I'm just looking through the other details. There's one in here around the use of UDI in tracking and tracing. And the question is how the UDI would be used to make it easier to track if a device ever needs to be recalled? Or if there needs to be some advice given to a patient who may have received an implant that has some safety issue? And whilst, as I said, here at the TGA, we would regulate the requirement for every device to have a UDI available when the device is supplied. But it is up to the healthcare professional or the hospital to also use that UDI in their own systems and records.

Now, obviously, we can't control what healthcare professionals or hospitals do with any data, but, certainly, that's why we're trying to have this very broad engagement strategy to encourage the adoption of the UDI in their systems. But at the end of the day, it is up to whoever is supplied with the device what they wish to do with the UDI. And we'll be strongly encouraging people to adopt the UDI into their systems.

And that's part of the reason why in the Queensland pilot, which I mentioned, we're working closely with state government to see how it could be adopted in the state government system. But also working with the Safety and Quality Commission to work through what safety aspect could potentially be included in safety and quality requirements.

There's a number of other... So, there's a question around the overall schedule of the implementation. When the government provided us with the approval to use the funding in the budget announcement last year, they set a timeframe of four years to get the database up and running. So, four years is our implementation timeframe, and that'll bring us up to 2024.
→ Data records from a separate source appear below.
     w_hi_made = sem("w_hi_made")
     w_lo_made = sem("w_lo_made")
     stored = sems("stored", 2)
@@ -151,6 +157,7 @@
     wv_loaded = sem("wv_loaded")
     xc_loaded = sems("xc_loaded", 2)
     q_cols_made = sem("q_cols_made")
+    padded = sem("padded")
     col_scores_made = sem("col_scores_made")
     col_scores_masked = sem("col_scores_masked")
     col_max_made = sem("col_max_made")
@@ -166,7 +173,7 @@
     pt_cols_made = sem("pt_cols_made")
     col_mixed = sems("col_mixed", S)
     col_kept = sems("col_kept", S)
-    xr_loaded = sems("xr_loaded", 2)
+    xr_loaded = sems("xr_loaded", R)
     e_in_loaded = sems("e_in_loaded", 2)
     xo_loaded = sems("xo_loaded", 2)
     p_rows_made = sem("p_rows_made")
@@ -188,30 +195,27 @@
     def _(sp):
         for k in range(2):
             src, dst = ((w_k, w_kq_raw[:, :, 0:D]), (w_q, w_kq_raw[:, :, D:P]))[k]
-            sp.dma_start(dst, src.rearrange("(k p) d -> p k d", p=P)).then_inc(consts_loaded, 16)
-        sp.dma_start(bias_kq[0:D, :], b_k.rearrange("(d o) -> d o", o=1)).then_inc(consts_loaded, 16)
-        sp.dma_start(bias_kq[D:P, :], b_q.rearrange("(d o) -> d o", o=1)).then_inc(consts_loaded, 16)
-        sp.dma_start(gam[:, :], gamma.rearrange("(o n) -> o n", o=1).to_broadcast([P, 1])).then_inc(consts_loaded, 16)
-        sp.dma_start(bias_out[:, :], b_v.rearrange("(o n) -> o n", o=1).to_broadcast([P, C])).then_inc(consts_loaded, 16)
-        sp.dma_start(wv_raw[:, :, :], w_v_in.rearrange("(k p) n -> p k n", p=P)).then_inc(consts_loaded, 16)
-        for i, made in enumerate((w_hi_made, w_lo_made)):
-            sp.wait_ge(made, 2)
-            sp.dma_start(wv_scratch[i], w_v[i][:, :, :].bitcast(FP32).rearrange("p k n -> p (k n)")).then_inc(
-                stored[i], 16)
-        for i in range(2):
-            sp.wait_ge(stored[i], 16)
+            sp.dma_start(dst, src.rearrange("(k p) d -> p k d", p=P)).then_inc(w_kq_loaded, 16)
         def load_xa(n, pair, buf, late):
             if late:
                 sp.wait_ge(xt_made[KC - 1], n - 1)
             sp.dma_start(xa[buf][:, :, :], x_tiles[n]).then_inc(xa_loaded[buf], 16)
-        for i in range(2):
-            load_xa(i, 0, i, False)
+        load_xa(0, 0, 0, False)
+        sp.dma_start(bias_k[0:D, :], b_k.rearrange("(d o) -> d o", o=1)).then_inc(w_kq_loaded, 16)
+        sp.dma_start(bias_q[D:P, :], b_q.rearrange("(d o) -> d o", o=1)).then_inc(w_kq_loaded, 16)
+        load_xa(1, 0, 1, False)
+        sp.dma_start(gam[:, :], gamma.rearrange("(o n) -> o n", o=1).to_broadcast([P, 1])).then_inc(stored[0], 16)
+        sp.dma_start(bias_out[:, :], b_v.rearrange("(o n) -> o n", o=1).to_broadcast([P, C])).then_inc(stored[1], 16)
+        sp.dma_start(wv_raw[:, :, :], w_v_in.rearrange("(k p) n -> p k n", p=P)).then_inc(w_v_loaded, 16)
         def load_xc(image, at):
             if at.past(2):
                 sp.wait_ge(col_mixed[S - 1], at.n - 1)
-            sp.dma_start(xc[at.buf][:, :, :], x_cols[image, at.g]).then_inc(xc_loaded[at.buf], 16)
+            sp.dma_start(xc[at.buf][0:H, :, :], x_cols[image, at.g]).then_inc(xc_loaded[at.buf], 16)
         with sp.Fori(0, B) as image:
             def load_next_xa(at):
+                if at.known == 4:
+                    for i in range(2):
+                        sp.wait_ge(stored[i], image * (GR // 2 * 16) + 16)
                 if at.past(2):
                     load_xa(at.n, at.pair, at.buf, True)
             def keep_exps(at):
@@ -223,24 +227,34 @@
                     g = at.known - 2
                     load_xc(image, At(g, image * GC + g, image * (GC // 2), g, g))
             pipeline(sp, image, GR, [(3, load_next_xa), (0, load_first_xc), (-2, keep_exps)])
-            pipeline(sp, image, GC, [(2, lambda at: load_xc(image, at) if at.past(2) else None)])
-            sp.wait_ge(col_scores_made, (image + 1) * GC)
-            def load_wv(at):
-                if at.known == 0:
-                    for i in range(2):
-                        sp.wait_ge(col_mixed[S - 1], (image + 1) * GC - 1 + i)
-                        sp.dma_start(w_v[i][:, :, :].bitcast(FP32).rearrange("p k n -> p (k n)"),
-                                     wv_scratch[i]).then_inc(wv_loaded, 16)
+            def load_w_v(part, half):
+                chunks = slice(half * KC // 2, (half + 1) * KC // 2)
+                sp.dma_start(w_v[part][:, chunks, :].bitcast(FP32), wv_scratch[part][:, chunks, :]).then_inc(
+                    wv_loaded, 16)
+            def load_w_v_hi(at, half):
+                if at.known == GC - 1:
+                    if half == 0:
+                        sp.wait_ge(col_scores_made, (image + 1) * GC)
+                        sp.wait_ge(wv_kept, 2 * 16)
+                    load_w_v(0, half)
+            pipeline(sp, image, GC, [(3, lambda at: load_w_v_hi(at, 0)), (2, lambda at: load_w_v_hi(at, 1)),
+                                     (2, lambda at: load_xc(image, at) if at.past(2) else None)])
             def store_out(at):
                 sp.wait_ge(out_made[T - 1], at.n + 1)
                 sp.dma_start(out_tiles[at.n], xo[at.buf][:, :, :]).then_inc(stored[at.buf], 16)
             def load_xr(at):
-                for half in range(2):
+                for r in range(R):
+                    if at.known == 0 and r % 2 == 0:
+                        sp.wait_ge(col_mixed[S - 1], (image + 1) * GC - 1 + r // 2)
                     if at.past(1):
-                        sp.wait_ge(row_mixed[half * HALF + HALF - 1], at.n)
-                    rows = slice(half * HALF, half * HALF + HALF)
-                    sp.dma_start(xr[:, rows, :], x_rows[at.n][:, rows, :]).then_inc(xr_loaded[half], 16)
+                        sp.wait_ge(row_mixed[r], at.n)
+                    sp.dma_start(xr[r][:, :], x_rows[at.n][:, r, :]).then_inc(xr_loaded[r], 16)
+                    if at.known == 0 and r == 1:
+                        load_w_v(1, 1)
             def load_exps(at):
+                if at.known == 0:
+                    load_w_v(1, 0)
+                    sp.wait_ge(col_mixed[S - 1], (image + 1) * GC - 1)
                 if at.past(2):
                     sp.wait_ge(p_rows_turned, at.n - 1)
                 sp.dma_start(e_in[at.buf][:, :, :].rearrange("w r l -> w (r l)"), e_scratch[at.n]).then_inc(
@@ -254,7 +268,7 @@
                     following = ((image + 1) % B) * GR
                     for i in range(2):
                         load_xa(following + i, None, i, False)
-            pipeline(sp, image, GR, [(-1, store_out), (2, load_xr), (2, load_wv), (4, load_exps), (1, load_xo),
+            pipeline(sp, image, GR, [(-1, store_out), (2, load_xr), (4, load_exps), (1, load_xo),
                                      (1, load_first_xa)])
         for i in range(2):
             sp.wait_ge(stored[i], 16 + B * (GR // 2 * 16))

Obviously, the database will have to be up and running then, but which devices are required to submit data to the database may or may not include all classes of devices. We will have to work that through and make sure that it's practical. But in terms of the schedule of implementation, we will start with high-risk implantable devices, similar to other regulators, and then work backwards to have a realistic timeframe.

Now, unfortunately, I've been provided with a big timeclock saying we've reached the end of time, and so I would like to thank you for joining in to this webinar. Jumping in at the last minute has been a challenge, but that's what we're going to be doing. Meeting lots of challenges with this project along the way, and we do hope that those how have engaged with us today will continue to engage.

If you're interested in joining the workshops and future webinars, there'll be information on our website. We're creating a specific website for UDI so you can keep in touch and keep up to date with all the information. We will take all the remaining questions and package those up into some information that we'll also include as part of our ongoing work.

So, I'd like to thank you all for your participation and look forward to the next catch-up we have via webinar. Thank you.